Young Animator Training Program 2013 (Anime Mirai)

Aruvu Rezuru - Kikai Shikake no Yōsei-tachi (Alv Rezul - Mechanical Fairies, also seen it written Areve Rezere): This was an odd entry, this was made by Studio Xebec to fill in a slot that had previously been taken by Studio Perriot and I remember this showing up on anime charts for last summer, no idea if it was supposed to be a single OVA back then or a full series and was reduced to an OVA. The charts were listing it as a full series and it’s based on a light novel series, yet out of the three I was able to see this was easily the weakest. This one felt like a pilot for a full series and, while the others felt a bit like that as well, they managed to also feel complete in 30 minutes, this one felt like we had just started a series and that we wouldn’t have everything explained until it was done (or even the basic concepts fully explained until episode three). The concept was kinda cool, perhaps it was moved from the summer so it wouldn’t compete with the slightly similar in concept Sword Art Online, but the writing felt amateur, weak, and cliché-ridden the whole way through. Oooooh, mysterious organizations! Slightly incestuous sibling relationships which are okay because they’re not blood related and then plot shenanigans to make it even more “okay”! (which in case your wondering, even if you’re not related by blood you still feel pretty creeped out by that stuff, if my step-brother ever acted like this I would smack him in a heartbeat) The art was fine, although I was confused why Shiki always looked like she was drawn in a different style than the background, props, and other characters. I’m rather sad I didn’t like this since when I first saw it on the charts I thought it sounded rather cool, too bad it’s execution was poor.

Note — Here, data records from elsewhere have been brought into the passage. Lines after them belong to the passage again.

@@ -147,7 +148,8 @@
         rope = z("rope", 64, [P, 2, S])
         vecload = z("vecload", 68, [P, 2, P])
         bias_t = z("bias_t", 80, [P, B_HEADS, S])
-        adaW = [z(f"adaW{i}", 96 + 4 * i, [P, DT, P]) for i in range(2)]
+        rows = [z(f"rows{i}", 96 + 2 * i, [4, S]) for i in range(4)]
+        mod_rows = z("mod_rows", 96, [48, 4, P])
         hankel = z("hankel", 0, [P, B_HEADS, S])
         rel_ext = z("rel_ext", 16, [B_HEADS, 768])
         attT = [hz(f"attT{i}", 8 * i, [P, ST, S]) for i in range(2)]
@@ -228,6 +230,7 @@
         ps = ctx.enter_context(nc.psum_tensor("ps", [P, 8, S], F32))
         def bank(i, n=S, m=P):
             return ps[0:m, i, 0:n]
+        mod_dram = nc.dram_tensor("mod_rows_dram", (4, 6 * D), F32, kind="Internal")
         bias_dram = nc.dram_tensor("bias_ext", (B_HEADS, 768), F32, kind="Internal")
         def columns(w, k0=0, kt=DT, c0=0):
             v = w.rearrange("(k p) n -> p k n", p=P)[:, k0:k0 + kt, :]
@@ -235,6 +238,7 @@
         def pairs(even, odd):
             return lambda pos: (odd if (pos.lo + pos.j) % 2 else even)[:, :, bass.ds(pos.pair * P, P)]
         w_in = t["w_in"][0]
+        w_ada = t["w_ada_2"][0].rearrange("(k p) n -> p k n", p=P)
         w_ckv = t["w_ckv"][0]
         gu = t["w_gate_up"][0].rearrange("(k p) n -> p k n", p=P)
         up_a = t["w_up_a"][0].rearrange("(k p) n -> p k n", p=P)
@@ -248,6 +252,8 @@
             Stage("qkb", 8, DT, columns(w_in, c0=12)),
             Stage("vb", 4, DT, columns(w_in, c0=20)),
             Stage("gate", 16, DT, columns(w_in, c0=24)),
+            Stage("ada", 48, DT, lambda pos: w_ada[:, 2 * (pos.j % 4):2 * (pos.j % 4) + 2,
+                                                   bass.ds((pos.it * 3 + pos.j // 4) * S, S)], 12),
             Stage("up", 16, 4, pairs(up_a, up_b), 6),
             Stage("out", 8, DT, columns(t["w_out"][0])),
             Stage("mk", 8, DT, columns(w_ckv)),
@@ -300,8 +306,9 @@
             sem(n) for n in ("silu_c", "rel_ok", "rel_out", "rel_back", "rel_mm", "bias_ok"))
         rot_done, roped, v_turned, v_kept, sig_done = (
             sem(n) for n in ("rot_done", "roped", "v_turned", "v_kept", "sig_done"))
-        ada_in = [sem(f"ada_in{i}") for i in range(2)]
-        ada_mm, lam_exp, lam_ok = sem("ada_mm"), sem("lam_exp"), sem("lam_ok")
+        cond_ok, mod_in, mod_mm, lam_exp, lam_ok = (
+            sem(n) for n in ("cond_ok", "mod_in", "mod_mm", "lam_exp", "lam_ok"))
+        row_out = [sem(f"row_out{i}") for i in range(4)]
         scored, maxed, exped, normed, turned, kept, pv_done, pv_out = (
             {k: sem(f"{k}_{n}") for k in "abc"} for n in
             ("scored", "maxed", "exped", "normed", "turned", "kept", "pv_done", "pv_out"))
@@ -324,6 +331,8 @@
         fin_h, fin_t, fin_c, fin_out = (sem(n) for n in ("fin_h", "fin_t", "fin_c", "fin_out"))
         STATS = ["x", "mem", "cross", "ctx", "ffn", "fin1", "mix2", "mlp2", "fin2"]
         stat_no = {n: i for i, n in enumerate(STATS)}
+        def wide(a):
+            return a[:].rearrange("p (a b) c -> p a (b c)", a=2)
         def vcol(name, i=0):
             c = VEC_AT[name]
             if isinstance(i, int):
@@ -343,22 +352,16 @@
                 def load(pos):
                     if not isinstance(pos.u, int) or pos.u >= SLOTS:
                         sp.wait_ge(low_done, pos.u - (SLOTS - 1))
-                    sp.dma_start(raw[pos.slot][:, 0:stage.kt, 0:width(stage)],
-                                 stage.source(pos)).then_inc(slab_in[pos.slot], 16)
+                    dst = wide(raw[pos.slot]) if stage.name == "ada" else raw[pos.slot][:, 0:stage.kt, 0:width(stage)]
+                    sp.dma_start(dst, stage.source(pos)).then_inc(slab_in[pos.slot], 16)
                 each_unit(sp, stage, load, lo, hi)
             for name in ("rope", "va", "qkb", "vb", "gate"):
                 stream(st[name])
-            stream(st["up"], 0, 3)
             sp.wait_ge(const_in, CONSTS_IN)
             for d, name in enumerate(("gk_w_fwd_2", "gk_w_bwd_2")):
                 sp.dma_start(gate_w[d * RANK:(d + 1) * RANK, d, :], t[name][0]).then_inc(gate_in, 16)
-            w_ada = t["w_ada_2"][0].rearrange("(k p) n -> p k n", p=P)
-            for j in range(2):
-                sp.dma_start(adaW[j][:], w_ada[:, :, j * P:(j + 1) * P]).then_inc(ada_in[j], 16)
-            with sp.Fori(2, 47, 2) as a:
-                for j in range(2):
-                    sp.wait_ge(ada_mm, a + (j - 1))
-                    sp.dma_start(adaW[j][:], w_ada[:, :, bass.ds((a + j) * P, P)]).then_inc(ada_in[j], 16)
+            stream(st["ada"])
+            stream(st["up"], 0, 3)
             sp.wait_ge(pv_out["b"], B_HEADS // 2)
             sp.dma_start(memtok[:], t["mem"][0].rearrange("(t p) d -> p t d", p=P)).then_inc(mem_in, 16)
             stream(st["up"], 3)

Death Billiards: Studio Madhouse has made a lot of great things for many years so it’s no surprise that they made something great this time. The story goes that two men, one young one old, show up at a bar with no memory how exactly they got to it and have to play a game of billiards with their lives on the line. They don't know much more than that but it’s soon clear that pool is a game they both have strong memories of and that there is obviously more to the game than it first seems. I’ve seen a lot of people not like the ambiguous ending but I rather liked it, given the sense of mystery that permeated the rest of the short it makes sense that it wouldn’t explain everything to it’s viewers (or even it’s characters, of the other two characters present one of them doesn’t know the final outcome of the game either). I’m satisfied with this as a short yet I can also see it being fleshed out into a full, episodic series with an underlying story revealing more about the bar and it’s two attendants, although I have absolutely no idea how likely that is to happen.   

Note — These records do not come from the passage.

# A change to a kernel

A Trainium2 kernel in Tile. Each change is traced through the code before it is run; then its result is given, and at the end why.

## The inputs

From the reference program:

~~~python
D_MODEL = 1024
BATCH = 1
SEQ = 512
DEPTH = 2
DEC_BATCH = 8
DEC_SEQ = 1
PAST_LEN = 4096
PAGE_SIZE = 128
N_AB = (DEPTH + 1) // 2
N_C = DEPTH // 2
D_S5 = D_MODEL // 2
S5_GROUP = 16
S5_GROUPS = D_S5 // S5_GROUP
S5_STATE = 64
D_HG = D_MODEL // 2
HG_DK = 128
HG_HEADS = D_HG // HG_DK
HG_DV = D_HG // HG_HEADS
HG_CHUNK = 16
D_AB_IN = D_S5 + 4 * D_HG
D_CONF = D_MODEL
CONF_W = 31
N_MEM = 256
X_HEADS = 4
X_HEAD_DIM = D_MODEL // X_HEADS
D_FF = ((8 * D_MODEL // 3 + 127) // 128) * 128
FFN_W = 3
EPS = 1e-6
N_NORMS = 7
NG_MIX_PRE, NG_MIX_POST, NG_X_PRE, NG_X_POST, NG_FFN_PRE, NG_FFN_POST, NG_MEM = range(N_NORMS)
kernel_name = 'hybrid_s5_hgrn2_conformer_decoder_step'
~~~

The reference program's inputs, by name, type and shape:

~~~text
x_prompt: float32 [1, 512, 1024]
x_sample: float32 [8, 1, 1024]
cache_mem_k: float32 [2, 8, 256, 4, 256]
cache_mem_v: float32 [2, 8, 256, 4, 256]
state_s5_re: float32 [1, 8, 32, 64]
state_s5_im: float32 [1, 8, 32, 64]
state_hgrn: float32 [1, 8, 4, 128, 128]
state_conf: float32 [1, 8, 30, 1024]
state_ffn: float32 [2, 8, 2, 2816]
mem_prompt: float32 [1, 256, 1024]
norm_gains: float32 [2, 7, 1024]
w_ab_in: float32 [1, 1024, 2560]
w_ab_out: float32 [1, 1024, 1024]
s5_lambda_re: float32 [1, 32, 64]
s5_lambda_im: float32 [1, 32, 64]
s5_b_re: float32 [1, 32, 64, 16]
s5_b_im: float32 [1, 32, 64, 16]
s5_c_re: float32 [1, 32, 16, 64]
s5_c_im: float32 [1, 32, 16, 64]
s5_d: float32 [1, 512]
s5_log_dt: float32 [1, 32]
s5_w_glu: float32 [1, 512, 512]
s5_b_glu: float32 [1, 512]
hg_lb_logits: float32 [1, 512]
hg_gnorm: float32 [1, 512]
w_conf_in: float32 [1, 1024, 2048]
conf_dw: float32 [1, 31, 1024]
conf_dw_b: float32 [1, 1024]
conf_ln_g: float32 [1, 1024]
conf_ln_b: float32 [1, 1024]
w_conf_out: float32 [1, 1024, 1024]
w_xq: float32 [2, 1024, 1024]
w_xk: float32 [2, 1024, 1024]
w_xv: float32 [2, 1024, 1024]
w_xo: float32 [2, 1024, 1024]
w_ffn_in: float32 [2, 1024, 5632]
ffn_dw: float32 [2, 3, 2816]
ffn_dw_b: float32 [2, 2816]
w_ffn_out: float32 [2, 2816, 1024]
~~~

Young Witch Academia: Hotly anticipated since it’s from the new studio Studio Trigger which, if I recall correctly, is formed from a number of people who used to work at Studio Shaft, and people were also excited because it looked just plain fun and it was! Akko has wanted to be a witch since she saw a fantastical magical show when she was young but now that she’s actually at magic school she finds the lessons either boring or just plain impossible. This story could have easily been stretched into a full length film but here neatly fits into the 22 minute run time with good pacing and nice visuals, the OVA almost looked more heavily influenced by American Saturday morning cartoons than anime in places and had a really distinct look the entire way through. And the animation itself looked fantastic, very few still shots and lots of complex movements, if this is the future of animation via animators in Japan then I think we’re good! Lots and lots of fun and I’m excited to see what else Studio Trigger produces, I think they have their first full series coming this summer but it sounds like there isn’t a lot of information about it out yet. Oh and it's legally on both youtube and crunchyroll now so catch it at one of those places when you have half an hour to spare.